Les «réfugiés environnementaux» pourraient rejoindre le flot des personnes qui fuient les régimes oppressifs et la pauvreté à la recherche d'une vie meilleure, et les nations riches leur refuser l'entrée dans leur pays. Comme dans le cas du VIH/sida, on cherche des moyens de protéger et de renforcer le statut quo au lieu de créer un monde fondamentalement nouveau en mettant à profit notre curiosité intellectuelle afin de créer de nouveaux modes de vie.

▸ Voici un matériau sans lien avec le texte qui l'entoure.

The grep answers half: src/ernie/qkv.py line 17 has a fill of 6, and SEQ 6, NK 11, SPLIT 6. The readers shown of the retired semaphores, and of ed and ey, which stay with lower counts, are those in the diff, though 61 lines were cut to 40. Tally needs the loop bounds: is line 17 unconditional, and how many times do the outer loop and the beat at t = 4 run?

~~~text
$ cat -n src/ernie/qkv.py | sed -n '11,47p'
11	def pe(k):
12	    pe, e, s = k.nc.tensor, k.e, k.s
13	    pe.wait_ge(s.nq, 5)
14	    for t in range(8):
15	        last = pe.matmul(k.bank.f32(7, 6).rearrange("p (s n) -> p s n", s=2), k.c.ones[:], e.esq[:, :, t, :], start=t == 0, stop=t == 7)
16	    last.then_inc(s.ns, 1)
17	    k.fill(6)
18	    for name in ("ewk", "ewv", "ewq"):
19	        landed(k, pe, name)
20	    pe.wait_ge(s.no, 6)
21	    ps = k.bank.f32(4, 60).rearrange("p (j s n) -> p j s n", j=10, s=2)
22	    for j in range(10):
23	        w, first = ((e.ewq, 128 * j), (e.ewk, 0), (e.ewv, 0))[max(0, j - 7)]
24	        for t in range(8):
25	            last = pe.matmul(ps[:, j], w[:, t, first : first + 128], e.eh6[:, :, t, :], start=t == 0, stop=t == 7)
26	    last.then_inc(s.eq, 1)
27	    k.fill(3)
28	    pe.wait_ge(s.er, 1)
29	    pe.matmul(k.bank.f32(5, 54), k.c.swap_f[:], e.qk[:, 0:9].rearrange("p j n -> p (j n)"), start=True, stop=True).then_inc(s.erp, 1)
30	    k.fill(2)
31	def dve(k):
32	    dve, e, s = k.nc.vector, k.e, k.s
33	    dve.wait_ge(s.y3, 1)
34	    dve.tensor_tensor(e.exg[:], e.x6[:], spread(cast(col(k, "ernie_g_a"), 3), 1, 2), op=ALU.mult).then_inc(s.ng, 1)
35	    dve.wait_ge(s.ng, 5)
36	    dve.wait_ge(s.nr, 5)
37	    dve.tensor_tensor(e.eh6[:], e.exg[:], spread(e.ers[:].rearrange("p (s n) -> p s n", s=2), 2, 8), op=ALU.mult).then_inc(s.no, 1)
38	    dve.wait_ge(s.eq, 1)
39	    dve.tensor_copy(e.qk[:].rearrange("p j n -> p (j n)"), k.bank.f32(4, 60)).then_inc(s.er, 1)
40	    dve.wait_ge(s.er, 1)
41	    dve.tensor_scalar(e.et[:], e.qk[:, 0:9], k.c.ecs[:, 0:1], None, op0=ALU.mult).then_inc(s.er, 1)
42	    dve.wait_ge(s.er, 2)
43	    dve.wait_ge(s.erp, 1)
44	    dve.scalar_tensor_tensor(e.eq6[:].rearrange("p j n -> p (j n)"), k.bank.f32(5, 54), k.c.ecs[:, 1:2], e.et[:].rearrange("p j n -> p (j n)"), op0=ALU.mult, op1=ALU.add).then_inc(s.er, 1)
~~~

Dans une large mesure, l'incapacité de freiner la propagation du VIH/sida et de répondre efficacement aux besoins sociaux et sanitaires urgents résulte du manque d'importance donné à la recherche. La recherche en sciences sociales est nécessaire pour nous aider à comprendre l'impact que l'origine ethnique, les classes sociales, la culture et les hommes et les femmes ont sur les sociétés où l'épidémie se joue. L'élan à imprimer à la recherche a été laissé de côté par la nécessité de trouver des solutions rapides et pour permettre aux Gouvernements de préserver les relations politiques existantes que nous connaissons.

Le VIH/sida et les changements climatiques peuvent avoir des conséquences radicales et profondes dans le monde. Pourtant, nous nous accrochons à l'ordre mondial existant, sans investir le temps et l'argent pour promouvoir la recherche sur les questions que soulèvent l'épidémie et le réchauffement climatique. Nous recherchons des solutions faciles qui présentent bien et qui sont truffées de clichés politiquement corrects. Nous n'avons pas procédé à une analyse critique de la manière dont les diverses sociétés et le pouvoir fonctionnent ni trouvé des moyens viables et innovants pour changer les systèmes politiques.

Au-delà des déclarations et de la rhétorique, nous devons développer la recherche critique et stimulante dans les deux domaines afin d'aider les sociétés à imaginer un nouvel avenir stimulant, réalisable. Tout comme nous devons chercher à comprendre comment mieux gérer l'épidémie VIH/sida, nous devons penser plus rapidement afin d'anticiper les changements climatiques.